=== ASSIGNMENT ===
Reproduce the material that follows, please, but only from its first line to the line containing "- SyncE loses", inclusive.

=== DATA ===
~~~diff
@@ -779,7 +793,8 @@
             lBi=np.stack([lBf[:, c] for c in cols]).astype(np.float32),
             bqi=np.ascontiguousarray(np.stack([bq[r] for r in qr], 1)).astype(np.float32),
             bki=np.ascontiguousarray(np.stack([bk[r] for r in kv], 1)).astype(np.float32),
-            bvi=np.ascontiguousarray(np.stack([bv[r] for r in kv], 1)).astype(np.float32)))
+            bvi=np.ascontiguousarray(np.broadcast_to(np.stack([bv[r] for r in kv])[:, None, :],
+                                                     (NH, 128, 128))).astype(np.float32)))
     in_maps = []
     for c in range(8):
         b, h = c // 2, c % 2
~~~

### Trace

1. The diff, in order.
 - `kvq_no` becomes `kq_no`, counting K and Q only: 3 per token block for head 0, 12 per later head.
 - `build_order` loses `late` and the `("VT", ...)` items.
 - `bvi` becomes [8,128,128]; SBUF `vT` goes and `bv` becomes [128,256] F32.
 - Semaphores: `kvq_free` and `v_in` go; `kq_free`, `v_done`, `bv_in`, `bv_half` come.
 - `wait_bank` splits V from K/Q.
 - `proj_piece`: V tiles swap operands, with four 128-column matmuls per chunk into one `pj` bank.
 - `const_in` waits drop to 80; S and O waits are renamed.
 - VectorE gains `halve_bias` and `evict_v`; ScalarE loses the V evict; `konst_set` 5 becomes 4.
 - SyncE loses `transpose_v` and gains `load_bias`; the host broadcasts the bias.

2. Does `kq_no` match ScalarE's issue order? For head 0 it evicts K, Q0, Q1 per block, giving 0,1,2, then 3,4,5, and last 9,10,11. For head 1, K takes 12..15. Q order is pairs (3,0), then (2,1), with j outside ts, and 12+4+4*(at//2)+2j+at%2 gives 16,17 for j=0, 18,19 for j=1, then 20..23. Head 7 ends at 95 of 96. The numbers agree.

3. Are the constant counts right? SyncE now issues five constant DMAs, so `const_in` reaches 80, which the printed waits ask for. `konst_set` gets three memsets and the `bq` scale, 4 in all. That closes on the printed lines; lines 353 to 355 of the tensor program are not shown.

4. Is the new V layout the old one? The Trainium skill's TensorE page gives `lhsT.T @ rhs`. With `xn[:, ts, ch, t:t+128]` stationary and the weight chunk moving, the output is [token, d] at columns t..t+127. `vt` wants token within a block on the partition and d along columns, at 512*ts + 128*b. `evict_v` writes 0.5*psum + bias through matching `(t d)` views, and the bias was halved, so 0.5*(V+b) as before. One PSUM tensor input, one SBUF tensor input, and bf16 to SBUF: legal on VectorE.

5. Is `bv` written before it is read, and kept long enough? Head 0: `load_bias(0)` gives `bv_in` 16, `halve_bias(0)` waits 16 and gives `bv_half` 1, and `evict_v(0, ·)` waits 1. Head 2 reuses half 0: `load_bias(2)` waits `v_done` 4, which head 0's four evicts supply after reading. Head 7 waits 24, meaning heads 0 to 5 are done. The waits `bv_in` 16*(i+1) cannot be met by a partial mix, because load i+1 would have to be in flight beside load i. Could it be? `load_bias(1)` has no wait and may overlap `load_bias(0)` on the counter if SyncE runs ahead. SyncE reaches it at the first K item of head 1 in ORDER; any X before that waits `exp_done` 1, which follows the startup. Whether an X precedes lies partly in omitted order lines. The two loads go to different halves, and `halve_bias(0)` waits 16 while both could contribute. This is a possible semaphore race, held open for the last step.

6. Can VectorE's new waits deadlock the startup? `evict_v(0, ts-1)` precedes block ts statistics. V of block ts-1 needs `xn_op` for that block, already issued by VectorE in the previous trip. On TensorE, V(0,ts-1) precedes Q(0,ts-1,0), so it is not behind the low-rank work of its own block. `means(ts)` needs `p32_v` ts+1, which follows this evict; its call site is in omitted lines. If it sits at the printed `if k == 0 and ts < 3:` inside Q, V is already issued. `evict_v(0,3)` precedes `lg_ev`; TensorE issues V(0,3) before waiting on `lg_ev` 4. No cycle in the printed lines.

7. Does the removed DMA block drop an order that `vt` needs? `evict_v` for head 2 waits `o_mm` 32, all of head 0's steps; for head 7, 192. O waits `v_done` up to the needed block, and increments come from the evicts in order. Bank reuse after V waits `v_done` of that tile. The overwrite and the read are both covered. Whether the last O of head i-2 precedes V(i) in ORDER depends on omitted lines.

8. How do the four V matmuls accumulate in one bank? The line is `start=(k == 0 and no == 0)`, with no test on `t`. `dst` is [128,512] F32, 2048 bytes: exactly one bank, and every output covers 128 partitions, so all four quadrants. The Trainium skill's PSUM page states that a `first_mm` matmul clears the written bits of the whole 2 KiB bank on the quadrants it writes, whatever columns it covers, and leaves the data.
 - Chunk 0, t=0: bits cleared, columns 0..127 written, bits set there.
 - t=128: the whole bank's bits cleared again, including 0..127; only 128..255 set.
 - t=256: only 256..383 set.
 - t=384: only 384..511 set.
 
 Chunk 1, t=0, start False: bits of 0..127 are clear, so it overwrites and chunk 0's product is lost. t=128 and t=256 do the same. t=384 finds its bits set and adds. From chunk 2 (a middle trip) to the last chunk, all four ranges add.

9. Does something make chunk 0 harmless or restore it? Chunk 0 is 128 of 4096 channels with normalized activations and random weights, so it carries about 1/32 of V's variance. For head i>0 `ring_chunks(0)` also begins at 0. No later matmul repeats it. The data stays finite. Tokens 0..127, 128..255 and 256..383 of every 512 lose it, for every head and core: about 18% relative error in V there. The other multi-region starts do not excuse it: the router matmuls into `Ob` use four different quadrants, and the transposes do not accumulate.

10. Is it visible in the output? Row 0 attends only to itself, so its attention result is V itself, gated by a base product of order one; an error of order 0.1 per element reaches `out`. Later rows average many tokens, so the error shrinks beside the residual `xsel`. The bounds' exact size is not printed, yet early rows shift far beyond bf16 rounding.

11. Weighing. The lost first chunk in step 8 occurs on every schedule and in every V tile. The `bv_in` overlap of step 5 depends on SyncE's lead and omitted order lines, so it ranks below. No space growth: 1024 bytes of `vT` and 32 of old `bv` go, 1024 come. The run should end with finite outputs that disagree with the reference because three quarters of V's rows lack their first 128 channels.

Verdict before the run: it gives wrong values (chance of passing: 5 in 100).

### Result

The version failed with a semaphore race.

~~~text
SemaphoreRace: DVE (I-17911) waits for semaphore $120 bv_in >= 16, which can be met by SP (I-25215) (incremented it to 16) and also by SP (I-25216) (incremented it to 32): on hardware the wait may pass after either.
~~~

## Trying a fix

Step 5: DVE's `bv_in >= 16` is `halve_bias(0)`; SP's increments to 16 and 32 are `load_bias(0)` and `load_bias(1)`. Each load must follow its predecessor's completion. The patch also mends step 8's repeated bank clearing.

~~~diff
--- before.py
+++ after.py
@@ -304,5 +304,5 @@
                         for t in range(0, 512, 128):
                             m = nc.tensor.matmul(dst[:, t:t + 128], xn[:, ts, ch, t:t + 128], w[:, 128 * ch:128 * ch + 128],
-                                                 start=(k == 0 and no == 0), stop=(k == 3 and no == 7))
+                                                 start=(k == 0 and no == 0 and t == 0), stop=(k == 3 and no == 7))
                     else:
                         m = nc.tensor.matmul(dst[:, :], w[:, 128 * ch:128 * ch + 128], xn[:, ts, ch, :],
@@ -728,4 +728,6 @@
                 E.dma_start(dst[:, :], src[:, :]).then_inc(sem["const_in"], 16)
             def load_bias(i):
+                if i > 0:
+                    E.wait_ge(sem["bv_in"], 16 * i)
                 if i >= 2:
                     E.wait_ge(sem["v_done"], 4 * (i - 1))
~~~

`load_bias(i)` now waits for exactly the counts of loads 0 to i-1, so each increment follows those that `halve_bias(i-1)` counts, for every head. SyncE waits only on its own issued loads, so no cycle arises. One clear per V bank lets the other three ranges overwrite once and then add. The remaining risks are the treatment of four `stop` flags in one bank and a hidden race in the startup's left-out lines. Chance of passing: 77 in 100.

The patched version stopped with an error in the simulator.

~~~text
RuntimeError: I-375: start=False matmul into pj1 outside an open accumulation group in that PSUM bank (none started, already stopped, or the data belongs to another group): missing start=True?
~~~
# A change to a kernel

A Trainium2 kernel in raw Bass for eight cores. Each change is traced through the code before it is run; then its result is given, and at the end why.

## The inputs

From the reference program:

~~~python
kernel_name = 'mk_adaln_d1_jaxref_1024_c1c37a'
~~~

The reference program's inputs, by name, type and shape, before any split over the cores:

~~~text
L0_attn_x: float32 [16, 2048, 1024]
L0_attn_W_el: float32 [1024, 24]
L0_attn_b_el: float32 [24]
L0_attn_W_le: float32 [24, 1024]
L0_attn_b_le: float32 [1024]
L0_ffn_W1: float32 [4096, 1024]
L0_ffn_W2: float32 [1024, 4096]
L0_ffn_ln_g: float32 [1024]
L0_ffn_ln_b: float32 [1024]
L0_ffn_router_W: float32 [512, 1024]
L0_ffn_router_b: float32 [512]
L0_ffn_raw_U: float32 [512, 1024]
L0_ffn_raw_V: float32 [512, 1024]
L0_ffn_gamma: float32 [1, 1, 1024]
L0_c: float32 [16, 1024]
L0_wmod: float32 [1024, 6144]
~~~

=== EXERCISE SOLUTION ===
~~~diff
@@ -779,7 +793,8 @@
             lBi=np.stack([lBf[:, c] for c in cols]).astype(np.float32),
             bqi=np.ascontiguousarray(np.stack([bq[r] for r in qr], 1)).astype(np.float32),
             bki=np.ascontiguousarray(np.stack([bk[r] for r in kv], 1)).astype(np.float32),
-            bvi=np.ascontiguousarray(np.stack([bv[r] for r in kv], 1)).astype(np.float32)))
+            bvi=np.ascontiguousarray(np.broadcast_to(np.stack([bv[r] for r in kv])[:, None, :],
+                                                     (NH, 128, 128))).astype(np.float32)))
     in_maps = []
     for c in range(8):
         b, h = c // 2, c % 2
~~~

### Trace

1. The diff, in order.
 - `kvq_no` becomes `kq_no`, counting K and Q only: 3 per token block for head 0, 12 per later head.
 - `build_order` loses `late` and the `("VT", ...)` items.
 - `bvi` becomes [8,128,128]; SBUF `vT` goes and `bv` becomes [128,256] F32.
 - Semaphores: `kvq_free` and `v_in` go; `kq_free`, `v_done`, `bv_in`, `bv_half` come.
 - `wait_bank` splits V from K/Q.
 - `proj_piece`: V tiles swap operands, with four 128-column matmuls per chunk into one `pj` bank.
 - `const_in` waits drop to 80; S and O waits are renamed.
 - VectorE gains `halve_bias` and `evict_v`; ScalarE loses the V evict; `konst_set` 5 becomes 4.
 - SyncE loses `transpose_v` and gains `load_bias`; the host broadcasts the bias.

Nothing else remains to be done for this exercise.